Para Queiroz, há um “quarteto sagrado” da poesia feita
por católicos no Brasil do século XX: Jorge de Lima (1893-1953), Murilo Mendes
(1901-1975), Tasso da Silveira (1895-1968) e Augusto Frederico Schmidt
(1906-1965). A esse grupo, porém, o ensaísta acrescenta Cecília Meireles
(1901-1964), Manuel Bandeira (1886-1968) e Lúcio Cardoso (1912-1968).
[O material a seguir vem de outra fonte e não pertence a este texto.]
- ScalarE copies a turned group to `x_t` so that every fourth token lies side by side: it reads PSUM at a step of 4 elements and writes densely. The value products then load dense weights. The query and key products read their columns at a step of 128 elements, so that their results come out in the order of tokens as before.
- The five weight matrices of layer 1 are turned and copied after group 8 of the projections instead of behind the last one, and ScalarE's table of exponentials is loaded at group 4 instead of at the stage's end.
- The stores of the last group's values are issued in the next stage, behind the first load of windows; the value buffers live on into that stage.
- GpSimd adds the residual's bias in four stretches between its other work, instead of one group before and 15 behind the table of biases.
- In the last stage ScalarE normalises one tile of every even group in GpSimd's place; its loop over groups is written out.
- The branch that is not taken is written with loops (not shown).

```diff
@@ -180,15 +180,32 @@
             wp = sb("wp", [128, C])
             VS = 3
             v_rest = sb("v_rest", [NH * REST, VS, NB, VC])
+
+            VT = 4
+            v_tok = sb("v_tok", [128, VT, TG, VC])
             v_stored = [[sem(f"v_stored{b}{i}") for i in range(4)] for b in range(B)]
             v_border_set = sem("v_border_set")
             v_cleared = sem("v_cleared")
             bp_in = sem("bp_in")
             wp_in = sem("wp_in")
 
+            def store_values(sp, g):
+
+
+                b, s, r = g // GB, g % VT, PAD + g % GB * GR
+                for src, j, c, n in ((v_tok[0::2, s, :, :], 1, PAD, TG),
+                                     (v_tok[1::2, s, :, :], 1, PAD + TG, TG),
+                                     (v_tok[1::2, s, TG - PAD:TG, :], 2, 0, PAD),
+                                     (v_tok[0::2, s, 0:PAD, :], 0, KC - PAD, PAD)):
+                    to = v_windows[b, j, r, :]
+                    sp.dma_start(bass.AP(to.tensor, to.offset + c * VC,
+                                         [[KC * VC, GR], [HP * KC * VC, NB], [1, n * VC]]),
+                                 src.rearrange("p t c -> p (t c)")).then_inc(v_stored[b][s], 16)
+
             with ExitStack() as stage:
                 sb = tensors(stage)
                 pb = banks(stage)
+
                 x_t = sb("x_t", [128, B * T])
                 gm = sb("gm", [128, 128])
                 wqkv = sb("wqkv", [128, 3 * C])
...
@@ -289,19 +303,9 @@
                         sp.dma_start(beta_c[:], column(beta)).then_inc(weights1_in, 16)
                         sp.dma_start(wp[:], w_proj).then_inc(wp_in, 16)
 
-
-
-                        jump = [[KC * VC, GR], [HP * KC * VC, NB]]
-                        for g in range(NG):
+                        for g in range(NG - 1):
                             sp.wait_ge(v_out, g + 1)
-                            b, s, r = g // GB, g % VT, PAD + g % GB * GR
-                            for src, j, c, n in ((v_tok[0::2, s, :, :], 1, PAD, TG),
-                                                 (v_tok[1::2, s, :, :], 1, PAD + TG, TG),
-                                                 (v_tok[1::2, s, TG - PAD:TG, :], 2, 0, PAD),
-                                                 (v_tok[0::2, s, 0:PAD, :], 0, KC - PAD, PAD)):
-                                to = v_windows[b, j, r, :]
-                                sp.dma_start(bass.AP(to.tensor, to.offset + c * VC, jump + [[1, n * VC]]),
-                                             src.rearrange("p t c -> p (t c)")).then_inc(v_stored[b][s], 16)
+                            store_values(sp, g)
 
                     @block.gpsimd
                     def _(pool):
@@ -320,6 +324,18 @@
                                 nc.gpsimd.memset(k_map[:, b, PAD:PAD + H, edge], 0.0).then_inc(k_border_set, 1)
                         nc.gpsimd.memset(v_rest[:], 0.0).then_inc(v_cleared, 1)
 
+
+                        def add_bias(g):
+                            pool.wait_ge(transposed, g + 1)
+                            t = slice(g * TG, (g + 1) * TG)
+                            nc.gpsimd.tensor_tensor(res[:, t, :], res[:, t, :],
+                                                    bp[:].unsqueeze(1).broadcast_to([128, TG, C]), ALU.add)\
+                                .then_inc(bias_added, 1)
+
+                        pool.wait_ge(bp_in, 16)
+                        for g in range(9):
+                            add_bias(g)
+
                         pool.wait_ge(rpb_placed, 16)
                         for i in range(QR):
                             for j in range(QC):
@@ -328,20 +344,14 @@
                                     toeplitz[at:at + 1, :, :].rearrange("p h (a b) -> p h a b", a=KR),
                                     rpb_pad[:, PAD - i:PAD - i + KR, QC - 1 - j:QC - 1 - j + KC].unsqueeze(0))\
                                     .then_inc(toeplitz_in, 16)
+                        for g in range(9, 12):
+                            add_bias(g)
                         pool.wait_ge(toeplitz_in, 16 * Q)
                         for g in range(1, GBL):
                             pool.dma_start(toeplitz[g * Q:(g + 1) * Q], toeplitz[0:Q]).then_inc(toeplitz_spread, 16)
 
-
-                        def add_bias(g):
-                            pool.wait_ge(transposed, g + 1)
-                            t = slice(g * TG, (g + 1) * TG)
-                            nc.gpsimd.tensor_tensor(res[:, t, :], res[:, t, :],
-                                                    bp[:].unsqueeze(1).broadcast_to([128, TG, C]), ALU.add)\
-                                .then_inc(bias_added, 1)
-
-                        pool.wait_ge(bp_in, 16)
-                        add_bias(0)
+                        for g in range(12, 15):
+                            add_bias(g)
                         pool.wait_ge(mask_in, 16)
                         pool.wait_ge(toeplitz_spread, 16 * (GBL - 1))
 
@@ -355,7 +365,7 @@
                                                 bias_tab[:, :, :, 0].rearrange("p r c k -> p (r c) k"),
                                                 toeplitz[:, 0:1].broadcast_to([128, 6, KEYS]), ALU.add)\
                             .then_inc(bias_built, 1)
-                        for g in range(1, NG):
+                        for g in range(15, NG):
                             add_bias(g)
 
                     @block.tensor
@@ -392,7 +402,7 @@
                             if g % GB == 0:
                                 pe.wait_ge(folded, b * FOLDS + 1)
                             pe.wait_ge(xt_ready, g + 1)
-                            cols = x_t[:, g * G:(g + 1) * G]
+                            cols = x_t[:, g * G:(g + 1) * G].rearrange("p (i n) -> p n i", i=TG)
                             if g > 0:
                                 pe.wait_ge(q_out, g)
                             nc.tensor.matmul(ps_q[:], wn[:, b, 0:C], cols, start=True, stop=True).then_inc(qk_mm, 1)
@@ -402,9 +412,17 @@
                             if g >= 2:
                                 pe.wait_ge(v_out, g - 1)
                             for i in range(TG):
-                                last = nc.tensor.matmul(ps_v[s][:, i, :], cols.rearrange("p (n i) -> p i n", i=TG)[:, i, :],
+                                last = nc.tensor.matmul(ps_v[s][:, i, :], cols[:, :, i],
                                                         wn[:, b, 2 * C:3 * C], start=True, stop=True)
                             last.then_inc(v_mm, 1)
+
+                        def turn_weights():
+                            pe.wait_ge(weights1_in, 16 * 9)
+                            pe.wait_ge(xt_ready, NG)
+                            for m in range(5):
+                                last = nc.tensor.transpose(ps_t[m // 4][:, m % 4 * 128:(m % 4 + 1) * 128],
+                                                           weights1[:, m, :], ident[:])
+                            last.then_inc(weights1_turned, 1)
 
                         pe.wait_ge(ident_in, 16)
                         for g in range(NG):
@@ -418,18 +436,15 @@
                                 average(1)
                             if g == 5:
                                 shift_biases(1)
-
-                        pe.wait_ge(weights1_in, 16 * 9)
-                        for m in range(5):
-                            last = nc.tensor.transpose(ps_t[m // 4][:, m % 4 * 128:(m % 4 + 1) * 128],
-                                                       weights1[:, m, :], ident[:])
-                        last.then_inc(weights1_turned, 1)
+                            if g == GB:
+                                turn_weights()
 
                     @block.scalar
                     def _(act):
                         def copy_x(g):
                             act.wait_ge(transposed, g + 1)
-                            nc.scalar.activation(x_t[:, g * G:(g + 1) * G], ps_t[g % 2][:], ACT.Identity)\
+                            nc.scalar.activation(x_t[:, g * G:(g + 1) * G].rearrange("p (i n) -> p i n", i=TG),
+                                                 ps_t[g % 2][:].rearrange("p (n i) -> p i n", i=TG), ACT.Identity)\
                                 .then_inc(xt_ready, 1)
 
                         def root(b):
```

Desses,
reconhece, apenas o paranaense Tasso da Silveira é menos conhecido, sendo mais
estudado nos círculos acadêmicos de letras de Curitiba e do Rio de Janeiro, onde
foi professor.
Segundo
o ensaísta, na tradição da inteligência católica, de Jorge de Lima, Murilo
Mendes e Augusto Frederico Schmidt, “há uma fortuna crítica significativa, menor
no caso de Schmidt, mas ainda assim representativa no levantamento que se fez
antes e durante o cinquentenário de sua morte em 2015”. Para Queiroz,
conhecidos por um semicírculo de iniciados na poesia, os chamados “poetas de
Deus” criaram uma lírica que continua viva e digna de ser realçada ante o olhar
do público leitor e da crítica literária do século XXI. “Mesmo se diminuta essa
contribuição, pode a iniciativa servir à crítica (e aos poucos leitores de
poesia) de nosso tempo, como uma espécie de penitência, pela nossa culpa por
tão longo silêncio”, observa no primeiro ensaio de uma série de seis.
II
Na
primeira parte do livro – dividido em quatro –, o ensaísta dedica-se, entre
outros autores, com especial enlevo, às obras de Gustavo Corção (1896-1978),
outro grande pensador e romancista católico, e do argentino Jorge Luís Borges
(1899-1986). No ensaio “Gustavo Corção e
o compromisso com o eterno”, traça um perfil do pensador e saúda a republicação
de suas obras, cerca de quatro décadas depois de sua morte. E acrescenta que os
artigos que constam de A Descoberta do Outro (Rio de Janeiro, Agir
Editora, 2000) “eram provenientes desta farinha para as almas que mistura Léon
Bloy, Ortega y Gasset, seu amigo e antípoda Alceu de Amoroso Lima, Oswald de
Andrade, Georges Bernanos e Machado de Assis a questões sociais e musicais, de
Mozart ao comprimento das saias, do conserto de automóveis ao suicídio de
Getúlio Vargas, tudo com a marca da alta cultura que marcou a passagem de
Gustavo Corção pelas letras nacionais”.
De
se lembrar é que este articulista, na segunda parte da década de 1970, ao tempo
em que desempenhou o cargo de redator e subeditor da seção de Política do
jornal O Estado de S. Paulo, entre as suas funções, estava a de preparar
a coluna de Corção para publicação. Preparar significava ler o texto e adequar
aqui ou ali alguma palavra às normas da redação do jornal e, depois, colar as
folhas nas laudas e enviá-las para a composição no sistema nylonprint,
que havia pouco substituíra a impressão a chumbo. Este articulista ainda recorda
que o artigo de Corção vinha datilografado em folhas de papel de seda.
Inconformado
com o que a ditadura civil-militar (1964-1985) praticava naquele tempo,
torturando e fazendo desaparecer adversários políticos, este articulista não se
sentia bem naquela tarefa, até porque Corção era uma “figura de proa” em defesa
de princípios que seriam usados indevidamente para justificar as
arbitrariedades dos golpistas de 1964. Mas, hoje, com a lucidez que a idade
traz, não pode deixar de reconhecer a importância do pensador católico, um dos
maiores escritores da história da literatura brasileira. E autor do romance Lições do Abismo
(1953), aliás o único de sua autoria, que Menotti del Picchia (1892-1988)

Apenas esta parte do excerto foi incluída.